Le passage de cette puissante armée contrainte de traverser un gué où deux hommes ne pouvaient marcher de front ne dura pas moins de quarante-huit heures. Les eaux engloutirent un certain nombre de chevaux et de combattans; cependant les troupes musulmanes reprirent aussitôt leur ordre de bataille et s’avancèrent à la rencontre des Mahrattes. Pourquoi ceux-ci ne s’étaient-ils pas portés au-devant de l’ennemi? Comment avaient-ils laissé les mahométans effectuer tranquillement le passage de la Djamouna, entrepris avec une témérité incroyable par Ahmed-Shah, qui n’ignorait pas que l’armée hindoue campait à peu de distance du rivage? Si Seda-Sheo se fut jeté sur les Dourranies engagés dans les eaux de la rivière, il les eût mis en déroute, culbutés dans le courant et refoulés pour toujours au-delà des frontières du Pendjab.

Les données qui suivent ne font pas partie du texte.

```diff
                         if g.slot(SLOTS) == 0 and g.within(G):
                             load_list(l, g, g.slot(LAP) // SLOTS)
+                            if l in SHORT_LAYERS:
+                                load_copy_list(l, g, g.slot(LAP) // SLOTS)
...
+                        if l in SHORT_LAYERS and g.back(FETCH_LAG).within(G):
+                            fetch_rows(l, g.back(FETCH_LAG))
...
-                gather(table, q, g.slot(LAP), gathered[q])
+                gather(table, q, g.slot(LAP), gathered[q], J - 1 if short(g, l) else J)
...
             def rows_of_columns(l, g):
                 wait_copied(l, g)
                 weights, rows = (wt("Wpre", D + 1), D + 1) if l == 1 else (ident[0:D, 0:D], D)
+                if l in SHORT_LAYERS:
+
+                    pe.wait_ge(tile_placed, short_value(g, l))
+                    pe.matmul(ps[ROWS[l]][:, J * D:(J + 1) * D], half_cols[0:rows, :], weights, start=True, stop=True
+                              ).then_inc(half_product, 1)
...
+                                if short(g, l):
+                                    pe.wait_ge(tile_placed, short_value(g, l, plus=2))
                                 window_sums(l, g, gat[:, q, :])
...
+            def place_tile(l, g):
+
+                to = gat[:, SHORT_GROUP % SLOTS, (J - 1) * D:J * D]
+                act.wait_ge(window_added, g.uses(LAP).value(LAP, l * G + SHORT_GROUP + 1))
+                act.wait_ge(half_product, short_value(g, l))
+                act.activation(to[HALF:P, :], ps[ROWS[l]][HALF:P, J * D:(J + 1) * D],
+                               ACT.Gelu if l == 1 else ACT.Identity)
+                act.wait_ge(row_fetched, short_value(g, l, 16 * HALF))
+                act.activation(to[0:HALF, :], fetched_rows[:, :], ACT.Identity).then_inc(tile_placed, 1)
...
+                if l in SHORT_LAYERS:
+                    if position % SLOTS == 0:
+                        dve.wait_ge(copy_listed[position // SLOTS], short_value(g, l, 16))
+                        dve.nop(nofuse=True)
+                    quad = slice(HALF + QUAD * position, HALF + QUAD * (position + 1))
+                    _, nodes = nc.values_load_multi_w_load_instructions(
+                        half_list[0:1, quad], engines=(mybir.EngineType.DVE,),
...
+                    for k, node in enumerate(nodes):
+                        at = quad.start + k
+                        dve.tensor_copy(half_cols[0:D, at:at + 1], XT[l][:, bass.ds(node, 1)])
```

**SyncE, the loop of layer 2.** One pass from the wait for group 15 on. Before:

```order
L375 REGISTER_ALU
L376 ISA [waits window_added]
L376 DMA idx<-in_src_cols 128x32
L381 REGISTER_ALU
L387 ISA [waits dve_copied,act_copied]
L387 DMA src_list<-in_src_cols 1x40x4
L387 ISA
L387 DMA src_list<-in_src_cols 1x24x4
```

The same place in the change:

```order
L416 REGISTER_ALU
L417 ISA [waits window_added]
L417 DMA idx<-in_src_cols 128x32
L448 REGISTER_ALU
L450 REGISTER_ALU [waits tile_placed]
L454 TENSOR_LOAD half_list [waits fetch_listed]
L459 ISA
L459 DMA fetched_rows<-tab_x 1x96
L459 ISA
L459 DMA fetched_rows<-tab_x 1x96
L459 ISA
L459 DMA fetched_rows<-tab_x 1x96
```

Une occasion magnifique s’offrait à lui de détruire d’un seul coup la puissance musulmane et d’assurer le triomphe de la confédération mahratte, qui eût régné sans conteste sur toute l’Inde. Cette occasion, Seda-Sheo la laissa échapper, parce qu’il ne voulait plus écouter aucun conseil; dans son orgueil, il repoussait les meilleurs avis, jaloux de ne devoir qu’à sa propre inspiration la victoire sur laquelle il n’avait pas cessé de compter. Peu de jours après, une rencontre eut lieu entre les avant--

  1. Tel est à peu près le sens du mot persan dasta, qu’emploient les écrivains musulmans.